I’ll be planning a stay there for a couple of days for some sitting and walking meditation. If anyone would like to go at the same time and meet up there – great, just let me know.

I will probably leave the car here for my family, and just take the motorbike.

If you have any questions about anything before you go – just write me at: and I’ll respond quickly.

Here’s a brief rundown of what they offer at Suan Mokkh:

Dormitory – there are separate mens and women’s dorms.  These are basic, and I think they are small rooms for women and open dorm for men, with a mosquito net, mat to lay on. I have not been inside the dorms yet – but will post photos and better description after I return. Temperatures during April – December are hot and I am not sure if they offer a fan or not. January through March is fairly nice at night – best temperature for the year. I don’t think they have blankets, but meditation cushions and maybe towels would be available.

Restroom – Sinks – Bathing – There are communal sinks to wash and brush teeth, and showering is done by splashing water from a very large clay jar. Restrooms are all located outside the dorms and are very basic. They are sit down toilets – western style, not the squat overs you see some places in Thailand.

Meditation Facilities – There are a number of buildings that can be used for meditation at Suan Mokkh. Some are meditation halls in the middle of the forest, with few sounds. Others are closer to the highway and trucks can be faintly heard passing. There are also kilometers of dirt trails (almost roads) where walking meditation can be done. It is quite peaceful at Suan Mokkh and you probably won’t have to deal with people talking much at all. The sounds of nature fill the air in the forest – cicadas, frogs, birds, wind.

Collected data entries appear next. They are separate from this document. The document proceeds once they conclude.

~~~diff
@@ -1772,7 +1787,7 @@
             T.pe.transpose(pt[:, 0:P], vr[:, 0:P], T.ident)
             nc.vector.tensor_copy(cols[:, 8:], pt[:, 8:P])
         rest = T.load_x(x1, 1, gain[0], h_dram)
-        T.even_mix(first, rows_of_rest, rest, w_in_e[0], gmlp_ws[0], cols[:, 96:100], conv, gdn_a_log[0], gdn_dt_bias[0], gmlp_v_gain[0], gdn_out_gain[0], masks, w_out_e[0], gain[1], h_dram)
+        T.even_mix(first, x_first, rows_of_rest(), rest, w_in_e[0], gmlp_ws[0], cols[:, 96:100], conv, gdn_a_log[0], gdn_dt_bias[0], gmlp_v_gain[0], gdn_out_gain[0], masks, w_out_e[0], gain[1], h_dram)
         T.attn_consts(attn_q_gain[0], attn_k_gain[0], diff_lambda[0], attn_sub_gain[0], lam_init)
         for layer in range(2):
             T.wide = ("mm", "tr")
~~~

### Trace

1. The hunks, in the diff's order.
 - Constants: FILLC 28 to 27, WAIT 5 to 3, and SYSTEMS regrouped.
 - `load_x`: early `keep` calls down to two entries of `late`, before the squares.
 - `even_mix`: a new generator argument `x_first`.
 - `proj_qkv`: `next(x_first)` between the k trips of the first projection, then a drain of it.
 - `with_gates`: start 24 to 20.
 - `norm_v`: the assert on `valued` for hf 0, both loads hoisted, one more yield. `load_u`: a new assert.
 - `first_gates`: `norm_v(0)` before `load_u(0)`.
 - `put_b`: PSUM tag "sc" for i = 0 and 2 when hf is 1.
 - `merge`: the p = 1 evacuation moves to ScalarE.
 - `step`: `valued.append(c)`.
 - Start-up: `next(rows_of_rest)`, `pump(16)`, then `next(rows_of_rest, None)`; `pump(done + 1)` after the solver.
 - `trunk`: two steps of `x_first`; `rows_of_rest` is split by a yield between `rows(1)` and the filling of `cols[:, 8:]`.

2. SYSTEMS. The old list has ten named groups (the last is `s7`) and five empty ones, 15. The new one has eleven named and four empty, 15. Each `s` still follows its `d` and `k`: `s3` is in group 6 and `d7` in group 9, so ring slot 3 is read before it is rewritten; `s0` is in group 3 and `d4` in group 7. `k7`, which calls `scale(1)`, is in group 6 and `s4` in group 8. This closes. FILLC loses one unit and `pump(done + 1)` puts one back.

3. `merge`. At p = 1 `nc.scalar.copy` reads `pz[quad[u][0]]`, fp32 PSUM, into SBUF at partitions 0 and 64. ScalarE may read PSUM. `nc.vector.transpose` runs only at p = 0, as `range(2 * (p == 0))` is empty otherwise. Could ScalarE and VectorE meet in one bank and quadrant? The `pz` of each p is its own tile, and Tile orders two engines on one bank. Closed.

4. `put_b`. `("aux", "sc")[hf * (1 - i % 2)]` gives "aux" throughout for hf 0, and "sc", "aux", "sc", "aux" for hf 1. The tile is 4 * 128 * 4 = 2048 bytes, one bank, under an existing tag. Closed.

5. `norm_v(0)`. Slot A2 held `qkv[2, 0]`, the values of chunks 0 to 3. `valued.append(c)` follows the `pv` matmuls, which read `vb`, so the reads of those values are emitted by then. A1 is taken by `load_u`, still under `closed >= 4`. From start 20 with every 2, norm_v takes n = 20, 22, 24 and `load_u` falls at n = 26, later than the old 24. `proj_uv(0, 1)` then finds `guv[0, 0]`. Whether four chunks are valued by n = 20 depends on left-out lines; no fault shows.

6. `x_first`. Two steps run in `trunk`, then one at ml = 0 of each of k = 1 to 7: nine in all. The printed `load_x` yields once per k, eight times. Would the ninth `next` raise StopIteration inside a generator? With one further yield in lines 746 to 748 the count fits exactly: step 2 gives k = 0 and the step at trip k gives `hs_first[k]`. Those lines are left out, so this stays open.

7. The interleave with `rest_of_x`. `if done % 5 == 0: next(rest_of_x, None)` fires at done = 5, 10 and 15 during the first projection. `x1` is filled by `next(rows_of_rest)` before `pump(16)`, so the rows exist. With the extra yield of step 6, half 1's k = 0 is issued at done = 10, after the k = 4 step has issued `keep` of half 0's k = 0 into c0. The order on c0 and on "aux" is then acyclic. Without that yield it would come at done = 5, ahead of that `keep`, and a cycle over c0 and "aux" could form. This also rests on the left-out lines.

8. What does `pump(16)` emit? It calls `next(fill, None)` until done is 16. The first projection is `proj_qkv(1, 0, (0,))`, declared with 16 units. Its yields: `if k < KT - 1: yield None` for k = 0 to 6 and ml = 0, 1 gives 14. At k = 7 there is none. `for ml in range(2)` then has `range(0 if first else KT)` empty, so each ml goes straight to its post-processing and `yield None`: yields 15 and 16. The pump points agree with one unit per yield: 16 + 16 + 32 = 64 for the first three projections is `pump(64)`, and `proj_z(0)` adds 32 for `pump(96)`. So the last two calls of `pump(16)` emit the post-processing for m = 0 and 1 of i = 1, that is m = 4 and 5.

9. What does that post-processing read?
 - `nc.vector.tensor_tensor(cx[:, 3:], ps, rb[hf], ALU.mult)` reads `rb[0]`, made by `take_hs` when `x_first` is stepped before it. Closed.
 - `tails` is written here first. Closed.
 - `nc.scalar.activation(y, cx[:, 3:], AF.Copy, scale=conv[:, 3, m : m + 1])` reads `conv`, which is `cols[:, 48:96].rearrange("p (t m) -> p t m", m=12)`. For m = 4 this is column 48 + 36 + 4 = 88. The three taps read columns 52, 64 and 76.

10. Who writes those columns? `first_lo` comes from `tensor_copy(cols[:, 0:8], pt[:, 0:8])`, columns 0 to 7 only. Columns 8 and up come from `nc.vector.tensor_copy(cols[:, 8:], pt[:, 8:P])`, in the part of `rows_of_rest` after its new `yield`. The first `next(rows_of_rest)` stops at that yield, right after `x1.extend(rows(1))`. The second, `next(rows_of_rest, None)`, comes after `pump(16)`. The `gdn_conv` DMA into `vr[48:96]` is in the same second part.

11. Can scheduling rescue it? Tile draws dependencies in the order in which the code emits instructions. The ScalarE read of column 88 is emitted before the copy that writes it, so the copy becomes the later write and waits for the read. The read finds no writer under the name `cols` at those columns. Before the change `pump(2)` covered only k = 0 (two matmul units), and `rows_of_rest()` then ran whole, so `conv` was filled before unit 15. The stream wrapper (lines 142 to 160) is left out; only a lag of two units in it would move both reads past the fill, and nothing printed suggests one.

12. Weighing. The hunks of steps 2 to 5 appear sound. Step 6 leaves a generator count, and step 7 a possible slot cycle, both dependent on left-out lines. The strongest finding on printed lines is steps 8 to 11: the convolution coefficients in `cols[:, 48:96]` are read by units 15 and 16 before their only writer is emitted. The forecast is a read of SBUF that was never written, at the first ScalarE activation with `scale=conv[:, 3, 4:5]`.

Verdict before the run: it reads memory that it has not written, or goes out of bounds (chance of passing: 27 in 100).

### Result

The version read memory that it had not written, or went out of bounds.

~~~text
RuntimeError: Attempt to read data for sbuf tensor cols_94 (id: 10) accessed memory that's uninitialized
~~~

Library – There is a basement library filled with rare meditation books in English that you might enjoy. I found some great books there on my last visit. If you are staying in the dorms you can check out the books, there is a nun (magee in Thai) that will help you.

Food – Outside the front gate are a couple of Thai food ‘restaurants’ that offer various southern curries over rice. Most dishes are spicy, but there are a couple that are not. There are a number of small convenience type shops where cold drinks and other snacks can be bought as well. If you want different food, a short trip up to Chaiya city can give you many more options. If I happen to be there at the same time you are staying, I will probably be making food runs on the motorbike occasionally.

Meditation Instruction – There is no meditation instruction offered at this location – everyone speaks Thai.